Pour contrôler 28 millions de cellules… on imagine aisément que le « câblage » doit être conséquent et qu’il faut une sacrée puissance de calcul. Les scientifiques parlent de peau « électrique » : dès que l’information visuelle arrive au cerveau, elle est renvoyée vers les cellules chromatiques qui contiennent des pigments de cinq couleurs différentes (jaune, orange, rouge, brun et noir) et qui peuvent s’adapter en une fraction de seconde par dilatation ou contraction différentielle. Une peau avec plusieurs centaines de chromatophores par millimètres carré… C’est mieux qu’une TV 4k. 

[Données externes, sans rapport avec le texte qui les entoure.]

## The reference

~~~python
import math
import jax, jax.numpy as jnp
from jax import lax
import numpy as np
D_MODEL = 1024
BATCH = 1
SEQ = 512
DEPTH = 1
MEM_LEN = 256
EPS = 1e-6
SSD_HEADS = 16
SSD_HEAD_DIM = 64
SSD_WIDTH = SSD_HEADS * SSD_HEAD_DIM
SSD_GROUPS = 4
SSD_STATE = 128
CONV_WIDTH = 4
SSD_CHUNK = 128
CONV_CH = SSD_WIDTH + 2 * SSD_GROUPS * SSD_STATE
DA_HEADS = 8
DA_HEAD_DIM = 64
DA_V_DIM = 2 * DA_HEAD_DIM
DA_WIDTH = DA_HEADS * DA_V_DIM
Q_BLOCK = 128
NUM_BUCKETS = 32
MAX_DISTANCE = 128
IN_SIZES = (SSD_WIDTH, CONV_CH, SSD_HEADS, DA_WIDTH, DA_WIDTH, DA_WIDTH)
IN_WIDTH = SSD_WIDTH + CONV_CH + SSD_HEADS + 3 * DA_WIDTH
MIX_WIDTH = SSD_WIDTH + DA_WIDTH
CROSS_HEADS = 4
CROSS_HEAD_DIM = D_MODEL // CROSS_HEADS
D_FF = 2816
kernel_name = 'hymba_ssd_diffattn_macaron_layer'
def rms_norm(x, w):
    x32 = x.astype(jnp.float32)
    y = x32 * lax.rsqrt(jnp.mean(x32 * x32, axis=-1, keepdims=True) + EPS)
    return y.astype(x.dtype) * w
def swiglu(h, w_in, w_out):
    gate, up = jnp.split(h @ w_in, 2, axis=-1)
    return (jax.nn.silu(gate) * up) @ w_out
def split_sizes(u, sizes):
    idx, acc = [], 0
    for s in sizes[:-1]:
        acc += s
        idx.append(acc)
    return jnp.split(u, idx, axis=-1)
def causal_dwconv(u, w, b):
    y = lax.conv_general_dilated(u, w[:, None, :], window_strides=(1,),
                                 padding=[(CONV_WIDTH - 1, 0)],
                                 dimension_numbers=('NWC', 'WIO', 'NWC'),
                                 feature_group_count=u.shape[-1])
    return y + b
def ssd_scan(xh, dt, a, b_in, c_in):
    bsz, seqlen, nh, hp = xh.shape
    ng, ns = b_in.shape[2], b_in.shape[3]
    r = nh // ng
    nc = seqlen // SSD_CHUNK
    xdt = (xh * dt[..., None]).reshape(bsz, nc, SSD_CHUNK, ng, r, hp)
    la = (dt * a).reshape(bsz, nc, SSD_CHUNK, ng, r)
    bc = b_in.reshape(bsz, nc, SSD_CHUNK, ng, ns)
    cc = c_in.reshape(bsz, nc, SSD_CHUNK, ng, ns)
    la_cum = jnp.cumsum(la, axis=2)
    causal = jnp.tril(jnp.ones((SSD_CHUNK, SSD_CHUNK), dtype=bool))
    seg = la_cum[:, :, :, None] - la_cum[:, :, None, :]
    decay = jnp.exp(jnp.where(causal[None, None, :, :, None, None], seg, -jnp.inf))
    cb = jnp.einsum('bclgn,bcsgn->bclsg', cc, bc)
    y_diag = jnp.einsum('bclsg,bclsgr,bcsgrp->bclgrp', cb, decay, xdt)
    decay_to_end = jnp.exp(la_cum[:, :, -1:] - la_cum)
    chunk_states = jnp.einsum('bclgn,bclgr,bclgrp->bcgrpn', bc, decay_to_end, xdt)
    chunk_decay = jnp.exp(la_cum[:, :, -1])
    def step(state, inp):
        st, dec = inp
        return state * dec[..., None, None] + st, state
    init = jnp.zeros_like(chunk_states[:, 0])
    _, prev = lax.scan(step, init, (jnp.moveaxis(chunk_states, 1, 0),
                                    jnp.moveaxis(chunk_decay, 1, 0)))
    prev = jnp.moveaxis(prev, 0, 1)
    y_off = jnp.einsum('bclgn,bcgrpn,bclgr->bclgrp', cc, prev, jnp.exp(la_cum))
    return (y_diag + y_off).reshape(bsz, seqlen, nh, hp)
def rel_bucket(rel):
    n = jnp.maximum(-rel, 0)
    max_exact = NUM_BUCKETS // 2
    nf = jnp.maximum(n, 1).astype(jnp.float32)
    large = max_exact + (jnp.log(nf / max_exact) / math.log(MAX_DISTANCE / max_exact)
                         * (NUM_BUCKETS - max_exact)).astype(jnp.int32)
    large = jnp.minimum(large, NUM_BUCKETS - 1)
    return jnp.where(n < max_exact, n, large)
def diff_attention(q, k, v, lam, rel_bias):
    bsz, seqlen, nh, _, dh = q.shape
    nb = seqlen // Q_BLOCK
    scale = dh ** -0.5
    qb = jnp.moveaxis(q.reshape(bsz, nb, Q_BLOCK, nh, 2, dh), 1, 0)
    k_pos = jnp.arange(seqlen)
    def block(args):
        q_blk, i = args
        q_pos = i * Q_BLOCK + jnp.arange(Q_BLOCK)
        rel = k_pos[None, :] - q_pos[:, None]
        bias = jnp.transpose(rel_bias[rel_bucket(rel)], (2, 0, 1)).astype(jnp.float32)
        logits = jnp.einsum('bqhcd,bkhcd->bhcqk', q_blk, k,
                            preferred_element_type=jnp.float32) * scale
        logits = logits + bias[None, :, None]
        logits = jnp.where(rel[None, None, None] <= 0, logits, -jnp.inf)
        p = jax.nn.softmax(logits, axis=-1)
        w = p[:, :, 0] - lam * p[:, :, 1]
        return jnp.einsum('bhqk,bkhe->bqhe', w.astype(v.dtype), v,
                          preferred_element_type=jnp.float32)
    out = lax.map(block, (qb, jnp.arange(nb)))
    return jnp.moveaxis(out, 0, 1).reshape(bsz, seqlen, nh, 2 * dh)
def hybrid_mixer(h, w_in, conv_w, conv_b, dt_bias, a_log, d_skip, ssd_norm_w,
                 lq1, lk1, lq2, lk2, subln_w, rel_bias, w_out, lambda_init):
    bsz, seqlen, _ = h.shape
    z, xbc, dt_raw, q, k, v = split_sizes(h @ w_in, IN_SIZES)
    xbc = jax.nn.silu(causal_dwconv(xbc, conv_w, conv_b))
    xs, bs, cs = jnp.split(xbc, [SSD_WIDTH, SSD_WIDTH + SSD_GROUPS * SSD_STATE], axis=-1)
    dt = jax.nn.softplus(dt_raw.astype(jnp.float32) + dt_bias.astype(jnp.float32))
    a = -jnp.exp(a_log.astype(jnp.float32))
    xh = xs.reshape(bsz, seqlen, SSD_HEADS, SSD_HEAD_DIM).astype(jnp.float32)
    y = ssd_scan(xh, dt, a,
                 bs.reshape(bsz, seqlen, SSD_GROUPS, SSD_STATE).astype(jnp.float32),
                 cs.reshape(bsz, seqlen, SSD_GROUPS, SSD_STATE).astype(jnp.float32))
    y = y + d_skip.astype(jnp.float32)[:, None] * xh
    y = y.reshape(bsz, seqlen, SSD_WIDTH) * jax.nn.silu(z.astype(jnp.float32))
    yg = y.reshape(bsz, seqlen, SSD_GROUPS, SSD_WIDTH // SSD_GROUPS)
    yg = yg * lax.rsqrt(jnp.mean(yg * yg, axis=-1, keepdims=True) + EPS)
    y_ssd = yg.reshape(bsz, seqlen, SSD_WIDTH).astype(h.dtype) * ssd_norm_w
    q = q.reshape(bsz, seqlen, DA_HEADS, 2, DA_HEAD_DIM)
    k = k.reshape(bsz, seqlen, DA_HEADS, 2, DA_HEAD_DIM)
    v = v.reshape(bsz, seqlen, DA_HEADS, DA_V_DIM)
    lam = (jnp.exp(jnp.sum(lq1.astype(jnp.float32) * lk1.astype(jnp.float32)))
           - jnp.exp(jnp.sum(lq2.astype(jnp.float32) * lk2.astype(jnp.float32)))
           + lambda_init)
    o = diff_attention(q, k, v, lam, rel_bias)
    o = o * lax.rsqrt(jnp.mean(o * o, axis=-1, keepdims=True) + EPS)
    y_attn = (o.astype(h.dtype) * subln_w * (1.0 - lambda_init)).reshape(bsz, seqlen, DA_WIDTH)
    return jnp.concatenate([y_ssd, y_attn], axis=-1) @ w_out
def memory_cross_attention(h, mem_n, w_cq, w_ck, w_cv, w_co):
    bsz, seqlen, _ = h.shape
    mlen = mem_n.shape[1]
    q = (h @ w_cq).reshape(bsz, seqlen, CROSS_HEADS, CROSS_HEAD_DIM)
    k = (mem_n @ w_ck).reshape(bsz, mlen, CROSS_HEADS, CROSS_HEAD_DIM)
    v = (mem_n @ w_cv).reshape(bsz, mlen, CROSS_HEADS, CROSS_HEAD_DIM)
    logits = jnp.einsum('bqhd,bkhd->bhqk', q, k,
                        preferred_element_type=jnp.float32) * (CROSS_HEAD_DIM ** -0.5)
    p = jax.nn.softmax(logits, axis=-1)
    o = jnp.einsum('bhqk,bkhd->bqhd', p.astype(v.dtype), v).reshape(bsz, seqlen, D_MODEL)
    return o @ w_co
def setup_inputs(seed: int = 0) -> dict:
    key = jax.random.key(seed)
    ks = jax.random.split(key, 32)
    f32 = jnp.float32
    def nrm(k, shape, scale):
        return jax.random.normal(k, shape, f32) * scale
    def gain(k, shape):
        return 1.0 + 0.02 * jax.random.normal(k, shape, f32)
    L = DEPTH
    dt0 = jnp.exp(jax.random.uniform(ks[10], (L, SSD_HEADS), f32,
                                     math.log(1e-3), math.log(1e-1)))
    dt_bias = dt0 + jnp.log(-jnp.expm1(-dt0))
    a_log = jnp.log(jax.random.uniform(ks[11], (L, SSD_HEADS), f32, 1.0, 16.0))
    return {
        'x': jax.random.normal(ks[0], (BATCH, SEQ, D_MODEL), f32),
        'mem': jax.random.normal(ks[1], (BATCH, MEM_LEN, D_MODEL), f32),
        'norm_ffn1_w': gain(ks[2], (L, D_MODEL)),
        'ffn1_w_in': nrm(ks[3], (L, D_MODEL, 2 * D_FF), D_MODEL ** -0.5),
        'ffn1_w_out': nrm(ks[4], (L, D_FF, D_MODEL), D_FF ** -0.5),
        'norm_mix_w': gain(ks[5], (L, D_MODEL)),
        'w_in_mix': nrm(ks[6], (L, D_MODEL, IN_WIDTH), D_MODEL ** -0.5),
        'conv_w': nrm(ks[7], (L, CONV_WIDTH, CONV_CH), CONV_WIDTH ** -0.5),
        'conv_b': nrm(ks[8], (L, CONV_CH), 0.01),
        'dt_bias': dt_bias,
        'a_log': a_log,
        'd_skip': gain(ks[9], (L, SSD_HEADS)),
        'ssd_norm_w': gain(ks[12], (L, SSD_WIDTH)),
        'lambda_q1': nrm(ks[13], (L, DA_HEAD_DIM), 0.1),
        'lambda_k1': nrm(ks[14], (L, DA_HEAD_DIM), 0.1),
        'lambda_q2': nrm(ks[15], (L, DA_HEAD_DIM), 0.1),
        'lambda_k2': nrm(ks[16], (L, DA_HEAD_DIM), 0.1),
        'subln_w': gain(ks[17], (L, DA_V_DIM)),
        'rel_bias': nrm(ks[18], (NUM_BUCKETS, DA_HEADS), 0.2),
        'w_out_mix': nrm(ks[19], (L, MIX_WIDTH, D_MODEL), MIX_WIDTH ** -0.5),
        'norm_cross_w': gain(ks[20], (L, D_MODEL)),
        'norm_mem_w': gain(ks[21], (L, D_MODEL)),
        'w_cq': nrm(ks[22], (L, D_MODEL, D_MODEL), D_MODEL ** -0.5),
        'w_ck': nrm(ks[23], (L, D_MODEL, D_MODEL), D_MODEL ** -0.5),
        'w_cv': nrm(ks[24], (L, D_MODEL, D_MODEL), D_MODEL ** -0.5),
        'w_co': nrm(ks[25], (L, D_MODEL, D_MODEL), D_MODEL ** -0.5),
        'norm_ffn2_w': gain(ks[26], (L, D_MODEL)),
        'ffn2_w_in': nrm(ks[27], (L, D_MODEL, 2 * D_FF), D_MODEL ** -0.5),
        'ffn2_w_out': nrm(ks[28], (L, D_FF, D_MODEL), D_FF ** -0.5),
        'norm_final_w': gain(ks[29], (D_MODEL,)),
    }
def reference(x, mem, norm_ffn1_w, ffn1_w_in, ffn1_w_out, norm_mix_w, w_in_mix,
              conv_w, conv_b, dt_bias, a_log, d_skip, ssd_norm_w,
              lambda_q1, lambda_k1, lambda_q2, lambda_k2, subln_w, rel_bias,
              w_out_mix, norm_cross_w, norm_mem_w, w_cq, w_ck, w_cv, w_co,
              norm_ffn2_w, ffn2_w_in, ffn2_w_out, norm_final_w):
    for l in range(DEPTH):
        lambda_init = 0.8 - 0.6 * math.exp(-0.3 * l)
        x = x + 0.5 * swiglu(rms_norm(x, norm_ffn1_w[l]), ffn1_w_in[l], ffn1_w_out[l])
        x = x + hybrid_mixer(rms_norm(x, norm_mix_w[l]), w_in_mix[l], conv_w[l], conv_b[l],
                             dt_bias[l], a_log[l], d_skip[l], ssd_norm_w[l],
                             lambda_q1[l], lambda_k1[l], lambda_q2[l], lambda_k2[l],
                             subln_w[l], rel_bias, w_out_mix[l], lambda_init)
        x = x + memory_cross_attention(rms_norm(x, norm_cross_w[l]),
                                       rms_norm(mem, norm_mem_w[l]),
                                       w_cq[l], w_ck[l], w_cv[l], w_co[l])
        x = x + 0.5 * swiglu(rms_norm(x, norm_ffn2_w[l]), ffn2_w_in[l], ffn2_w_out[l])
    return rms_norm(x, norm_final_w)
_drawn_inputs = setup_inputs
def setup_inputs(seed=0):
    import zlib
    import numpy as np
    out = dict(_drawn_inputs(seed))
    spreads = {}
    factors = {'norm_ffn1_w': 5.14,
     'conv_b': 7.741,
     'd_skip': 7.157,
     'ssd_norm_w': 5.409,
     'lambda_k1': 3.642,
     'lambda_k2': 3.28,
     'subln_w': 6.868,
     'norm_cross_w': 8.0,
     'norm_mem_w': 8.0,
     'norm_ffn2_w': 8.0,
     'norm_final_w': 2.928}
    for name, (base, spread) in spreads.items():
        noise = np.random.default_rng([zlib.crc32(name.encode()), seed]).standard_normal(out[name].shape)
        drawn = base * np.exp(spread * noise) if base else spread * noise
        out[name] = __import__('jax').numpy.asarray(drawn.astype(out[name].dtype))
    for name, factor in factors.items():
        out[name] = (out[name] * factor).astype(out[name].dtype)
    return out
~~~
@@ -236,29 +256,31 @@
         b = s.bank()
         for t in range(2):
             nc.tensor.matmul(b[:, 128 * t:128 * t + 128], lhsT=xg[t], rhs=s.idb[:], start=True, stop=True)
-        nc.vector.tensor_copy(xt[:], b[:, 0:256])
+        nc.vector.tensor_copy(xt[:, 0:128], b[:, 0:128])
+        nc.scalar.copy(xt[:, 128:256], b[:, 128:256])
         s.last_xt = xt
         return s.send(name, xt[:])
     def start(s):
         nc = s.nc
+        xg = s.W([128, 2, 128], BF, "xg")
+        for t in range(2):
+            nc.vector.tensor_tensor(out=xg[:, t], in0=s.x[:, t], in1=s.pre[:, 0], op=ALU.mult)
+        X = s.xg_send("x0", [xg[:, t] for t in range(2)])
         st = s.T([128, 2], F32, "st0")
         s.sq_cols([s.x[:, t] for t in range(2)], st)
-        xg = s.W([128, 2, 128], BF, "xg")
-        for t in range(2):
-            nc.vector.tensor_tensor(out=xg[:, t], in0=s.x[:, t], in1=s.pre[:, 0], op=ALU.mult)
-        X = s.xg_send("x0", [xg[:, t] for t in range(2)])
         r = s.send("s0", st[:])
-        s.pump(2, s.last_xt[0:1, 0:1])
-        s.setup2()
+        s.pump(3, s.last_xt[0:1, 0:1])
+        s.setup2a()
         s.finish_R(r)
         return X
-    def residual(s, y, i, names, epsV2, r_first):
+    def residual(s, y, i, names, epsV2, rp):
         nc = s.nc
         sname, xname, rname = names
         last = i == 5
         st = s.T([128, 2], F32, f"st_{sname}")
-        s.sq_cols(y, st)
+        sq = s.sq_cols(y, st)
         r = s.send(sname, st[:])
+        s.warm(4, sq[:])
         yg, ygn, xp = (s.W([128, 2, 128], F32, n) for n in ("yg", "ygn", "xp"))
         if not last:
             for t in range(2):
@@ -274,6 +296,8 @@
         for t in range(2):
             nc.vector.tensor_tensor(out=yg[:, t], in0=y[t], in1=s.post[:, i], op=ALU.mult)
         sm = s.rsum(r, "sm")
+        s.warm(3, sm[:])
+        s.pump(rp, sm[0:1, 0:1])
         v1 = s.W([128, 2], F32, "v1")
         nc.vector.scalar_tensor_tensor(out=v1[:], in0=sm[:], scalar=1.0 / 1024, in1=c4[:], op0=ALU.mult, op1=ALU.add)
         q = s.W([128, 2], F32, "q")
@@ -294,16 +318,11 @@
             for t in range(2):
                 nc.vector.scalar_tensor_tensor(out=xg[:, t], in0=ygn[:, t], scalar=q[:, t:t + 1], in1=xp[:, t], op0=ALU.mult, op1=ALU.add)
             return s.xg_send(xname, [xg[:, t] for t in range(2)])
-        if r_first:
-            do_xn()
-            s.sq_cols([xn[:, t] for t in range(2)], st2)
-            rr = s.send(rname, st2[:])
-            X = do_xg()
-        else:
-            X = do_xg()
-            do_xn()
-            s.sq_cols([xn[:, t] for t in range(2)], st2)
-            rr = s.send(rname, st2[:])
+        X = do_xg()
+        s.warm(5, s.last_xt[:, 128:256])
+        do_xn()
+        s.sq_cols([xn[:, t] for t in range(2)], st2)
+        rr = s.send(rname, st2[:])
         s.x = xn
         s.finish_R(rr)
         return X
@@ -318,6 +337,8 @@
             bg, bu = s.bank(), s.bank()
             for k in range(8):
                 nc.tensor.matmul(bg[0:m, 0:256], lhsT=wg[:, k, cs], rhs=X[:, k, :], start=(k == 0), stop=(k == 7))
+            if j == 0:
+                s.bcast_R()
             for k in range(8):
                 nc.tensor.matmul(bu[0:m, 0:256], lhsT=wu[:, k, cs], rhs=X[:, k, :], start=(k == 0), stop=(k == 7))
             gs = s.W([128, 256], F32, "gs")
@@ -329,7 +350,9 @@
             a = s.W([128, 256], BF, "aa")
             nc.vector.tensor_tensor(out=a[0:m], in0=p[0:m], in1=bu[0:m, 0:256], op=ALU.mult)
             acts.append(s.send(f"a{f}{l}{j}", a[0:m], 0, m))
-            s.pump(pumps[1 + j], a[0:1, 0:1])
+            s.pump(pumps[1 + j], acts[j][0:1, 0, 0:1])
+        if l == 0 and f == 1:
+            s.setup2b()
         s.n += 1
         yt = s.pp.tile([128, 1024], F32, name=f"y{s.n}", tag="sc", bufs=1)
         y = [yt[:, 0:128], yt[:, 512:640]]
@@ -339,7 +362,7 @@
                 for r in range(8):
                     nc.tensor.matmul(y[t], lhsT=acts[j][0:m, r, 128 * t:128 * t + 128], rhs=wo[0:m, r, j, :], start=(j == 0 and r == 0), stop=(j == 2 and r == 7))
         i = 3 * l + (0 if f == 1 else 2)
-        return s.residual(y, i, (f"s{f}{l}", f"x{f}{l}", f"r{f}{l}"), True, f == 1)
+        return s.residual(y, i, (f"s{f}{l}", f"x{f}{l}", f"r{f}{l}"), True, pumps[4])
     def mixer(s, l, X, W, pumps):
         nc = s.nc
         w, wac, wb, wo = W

Elles sont capables de reproduire jusqu’aux reflets de lumières induits par les mouvements de l’eau. Ces découvertes me semblaient bien justifier un petit article et j’étais prêt à boucler quand Brigitte, une plongeuse biologiste du DST me signala en outre que l’œil de la seiche est aussi un bon exemple de «convergence évolutive»… c’est-à-dire que l’on retrouve chez les Céphalopodes un œil dont la structure, résultant de l’évolution, est assez similaire à celle des Vertébrés alors qu’il s’agit de deux embranchements indépendants (les Cordés et les Mollusques) dans la grande taxonomie du vivant. Impossible donc de terminer cet article sans expliquer qu’effectivement les yeux de la seiche ne contiennent qu’une seule chambre oculaire (comme les Vertébrés) à l’inverse des Arthropodes (comme les crevettes ou les écrevisses), par exemple, qui ont généralement des yeux composés. On peut donc dire que les yeux à cristallin des Vertébrés et des Céphalopodes représentent des adaptations convergentes à la vision, car ils ont un certain nombre de traits communs.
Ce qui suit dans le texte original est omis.